後に「春秋戦国」といわれるこの頃の中国は、強国が弱小国を滅ぼす弱肉強食の時代だった。

誰もが「己が生き残るため、いかに他者から奪うか」に考えを巡らせる中、人類史上、類をみない思想集団が現れた。

彼らの名を墨家(ぼっか)という。

始祖墨子(ぼくし)の教え「兼愛非攻」は、孔子の儒教すら否定し「人を平等に愛すること」を主張。

そしてこの教団最大の特徴は、ありとあらゆる侵略戦争を否定したことであった。

墨子は墨家という教団を設立し、多くの弟子たちを育成。

侵略される国があれば弟子を派遣し、戦闘訓練・武器作成・城壁修理・組織運営と、ありとあらゆる技を施し、その国を守り抜いたのであった。

彼らは無事に国を守り抜いた後も一切の報酬を求めず、むしろ報酬を求めることを「卑しい」とし忌み嫌った。

墨家は時に命すら捧げ、「無償の奉仕」を最大の美徳とする超人的な集団であったのだ。

こんな人におすすめ!

  • 歴史好き
  • 中国好き
  • 組織のしがらみ系のストーリーが好き
  • ポンコツ上司が消えて超優秀なリーダーが会社を変えてくれることを望むサラリーマン

あらすじ・内容紹介

墨子には有名な話がある。

大国・楚が、発明家・公輸盤(こうしゅはん)の開発した攻城兵器を携え、小国・宋の侵略準備をしていた時、戦争を止めようと楚王の前に現れたのが墨子であった。

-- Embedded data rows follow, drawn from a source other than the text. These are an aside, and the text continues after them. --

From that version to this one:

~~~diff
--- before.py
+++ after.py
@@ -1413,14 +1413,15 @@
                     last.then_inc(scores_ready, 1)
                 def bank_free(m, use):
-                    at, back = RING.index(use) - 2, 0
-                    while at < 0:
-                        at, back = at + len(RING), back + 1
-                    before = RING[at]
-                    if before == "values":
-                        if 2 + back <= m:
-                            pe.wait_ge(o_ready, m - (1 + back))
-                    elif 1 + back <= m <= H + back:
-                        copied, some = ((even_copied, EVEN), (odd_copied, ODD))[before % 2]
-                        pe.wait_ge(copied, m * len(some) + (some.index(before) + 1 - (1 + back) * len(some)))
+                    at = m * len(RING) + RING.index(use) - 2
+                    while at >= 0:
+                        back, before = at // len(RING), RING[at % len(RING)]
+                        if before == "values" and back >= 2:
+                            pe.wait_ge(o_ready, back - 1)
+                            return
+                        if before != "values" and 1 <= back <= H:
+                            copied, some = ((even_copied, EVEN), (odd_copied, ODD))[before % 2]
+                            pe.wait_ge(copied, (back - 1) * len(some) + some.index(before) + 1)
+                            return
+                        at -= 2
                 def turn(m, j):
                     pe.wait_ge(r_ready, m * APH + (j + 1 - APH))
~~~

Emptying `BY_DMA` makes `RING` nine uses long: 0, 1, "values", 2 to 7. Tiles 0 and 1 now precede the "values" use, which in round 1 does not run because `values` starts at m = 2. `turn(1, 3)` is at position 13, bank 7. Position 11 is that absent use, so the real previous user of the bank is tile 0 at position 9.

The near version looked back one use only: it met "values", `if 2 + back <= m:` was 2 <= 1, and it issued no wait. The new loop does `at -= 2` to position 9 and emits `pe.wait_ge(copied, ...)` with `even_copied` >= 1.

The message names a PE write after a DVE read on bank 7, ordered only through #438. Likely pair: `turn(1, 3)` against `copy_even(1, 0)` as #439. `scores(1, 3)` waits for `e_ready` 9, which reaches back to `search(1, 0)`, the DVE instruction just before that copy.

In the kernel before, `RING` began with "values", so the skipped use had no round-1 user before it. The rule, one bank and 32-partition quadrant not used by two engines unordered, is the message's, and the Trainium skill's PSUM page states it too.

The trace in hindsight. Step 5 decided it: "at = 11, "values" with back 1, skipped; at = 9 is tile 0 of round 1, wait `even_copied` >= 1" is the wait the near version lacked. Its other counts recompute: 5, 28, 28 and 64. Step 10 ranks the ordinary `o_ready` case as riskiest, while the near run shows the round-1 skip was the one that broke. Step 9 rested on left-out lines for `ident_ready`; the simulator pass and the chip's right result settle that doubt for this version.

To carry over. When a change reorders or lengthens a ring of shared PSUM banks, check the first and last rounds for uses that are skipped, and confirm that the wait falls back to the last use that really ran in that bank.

墨子の再三の説得にも関わらず、首を縦に振らない楚王。

そこで墨子は、楚王の前で模型を使い公輸盤と「模擬戦争」を開始した。

ありとあらゆる手で模型の城を攻める公輸盤だったが、墨子は難なく撃退。

打つ手の無くなった公輸盤に対し墨子は城を守り切っただけでなく、まだまだ数多くの手を残していた。

墨子は楚王に「戦争をやっても死者が出るだけ無駄。今ならまだ止められる」と説得。

楚王は侵略を諦め、宋は無事に守られたのであった。

その墨子が世を去って100年以上が過ぎた頃。

の大軍に攻められた弱小国・は、墨家に救いを求めたものの、この頃になると墨家も腐敗し始めていた。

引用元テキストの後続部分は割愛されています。